John Woudenberg
- Woudenberg in 1949

No. 36, 41
- Position: Offensive tackle

Personal information
- Born: May 25, 1918 Denver, Colorado, U.S.
- Died: May 3, 2005 (aged 86) Arizona, U.S.
- Listed height: 6 ft 3 in (1.91 m)
- Listed weight: 226 lb (103 kg)

Career information
- High school: South (Denver)
- College: Denver (1936-1939)
- NFL draft: 1940: 6th round, 47th overall pick

Career history
- Pittsburgh Steelers (1940–1942); San Francisco 49ers (1946-1949);

Awards and highlights
- Pro Bowl (1942); University of Denver Athletics Hall of Fame (1996);

Career NFL/AAFC statistics
- Games played: 83
- Games started: 71
- Stats at Pro Football Reference

= John Woudenberg =

American football player (1918–2005)

John William "Dutch" Woudenberg Jr. (May 25, 1918 – May 3, 2005) was an American professional athlete and politician. Woudenberg was a professional football player who was a tackle in the National Football League (NFL) and the All-America Football Conference (AAFC). He played college football for the Denver Pioneers.

==Biography==

John Woudenberg was born May 25, 1918, in Denver. He attended South High School in that city.

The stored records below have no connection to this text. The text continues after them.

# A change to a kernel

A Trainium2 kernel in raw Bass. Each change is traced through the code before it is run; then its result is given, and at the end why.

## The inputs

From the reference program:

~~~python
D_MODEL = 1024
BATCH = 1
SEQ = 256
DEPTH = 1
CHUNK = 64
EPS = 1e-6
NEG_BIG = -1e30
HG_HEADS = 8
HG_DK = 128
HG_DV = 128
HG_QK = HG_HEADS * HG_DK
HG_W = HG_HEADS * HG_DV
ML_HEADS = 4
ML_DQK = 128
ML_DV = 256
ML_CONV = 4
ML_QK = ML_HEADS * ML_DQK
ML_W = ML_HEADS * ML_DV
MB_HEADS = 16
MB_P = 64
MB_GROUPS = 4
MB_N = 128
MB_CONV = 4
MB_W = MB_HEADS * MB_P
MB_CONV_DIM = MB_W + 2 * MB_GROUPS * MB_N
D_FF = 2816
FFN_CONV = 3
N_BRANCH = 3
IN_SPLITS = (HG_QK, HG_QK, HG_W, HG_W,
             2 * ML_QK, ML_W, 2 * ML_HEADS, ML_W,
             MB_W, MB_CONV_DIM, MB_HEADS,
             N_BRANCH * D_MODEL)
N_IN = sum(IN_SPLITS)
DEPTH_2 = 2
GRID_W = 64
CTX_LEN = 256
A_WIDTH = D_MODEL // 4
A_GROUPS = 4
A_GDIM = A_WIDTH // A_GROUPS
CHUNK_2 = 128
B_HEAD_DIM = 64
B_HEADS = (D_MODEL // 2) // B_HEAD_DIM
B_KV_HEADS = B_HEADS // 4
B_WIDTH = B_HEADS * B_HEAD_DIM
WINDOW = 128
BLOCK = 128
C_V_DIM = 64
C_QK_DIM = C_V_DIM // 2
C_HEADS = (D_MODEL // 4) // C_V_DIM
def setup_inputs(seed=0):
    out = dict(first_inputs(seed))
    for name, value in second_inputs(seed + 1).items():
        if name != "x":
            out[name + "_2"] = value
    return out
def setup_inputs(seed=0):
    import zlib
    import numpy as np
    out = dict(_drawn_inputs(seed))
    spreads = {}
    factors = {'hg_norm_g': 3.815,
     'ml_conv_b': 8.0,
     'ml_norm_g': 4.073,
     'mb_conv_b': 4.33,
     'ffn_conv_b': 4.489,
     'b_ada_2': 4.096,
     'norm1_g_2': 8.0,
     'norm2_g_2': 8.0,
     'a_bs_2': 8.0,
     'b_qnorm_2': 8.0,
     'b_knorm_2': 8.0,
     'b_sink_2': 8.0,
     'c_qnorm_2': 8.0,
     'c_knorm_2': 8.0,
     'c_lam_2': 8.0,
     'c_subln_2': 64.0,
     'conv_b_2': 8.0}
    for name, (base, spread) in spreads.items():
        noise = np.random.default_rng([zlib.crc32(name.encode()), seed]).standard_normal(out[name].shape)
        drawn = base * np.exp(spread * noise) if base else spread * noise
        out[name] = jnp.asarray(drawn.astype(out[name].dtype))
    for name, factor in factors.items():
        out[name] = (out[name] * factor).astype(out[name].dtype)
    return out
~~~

Woudenberg played college football and wrestled at the University of Denver. He was affiliated with the Kappa Sigma fraternity at DU.

Woudenberg with the Steelers during his rookie year, 1940.

Woudenberg was selected by the Chicago Bears in the sixth round of the 1940 NFL draft. He played for the Pittsburgh Steelers in 1940 through 1942. During World War II he served as an officer in the United States Navy. After the war he joined the AAFC's San Francisco 49ers in 1946 and played until 1949.

Woudenberg was married in August 1943.

He later moved to Arizona and served as mayor of Scottsdale, Arizona for six months in 1964.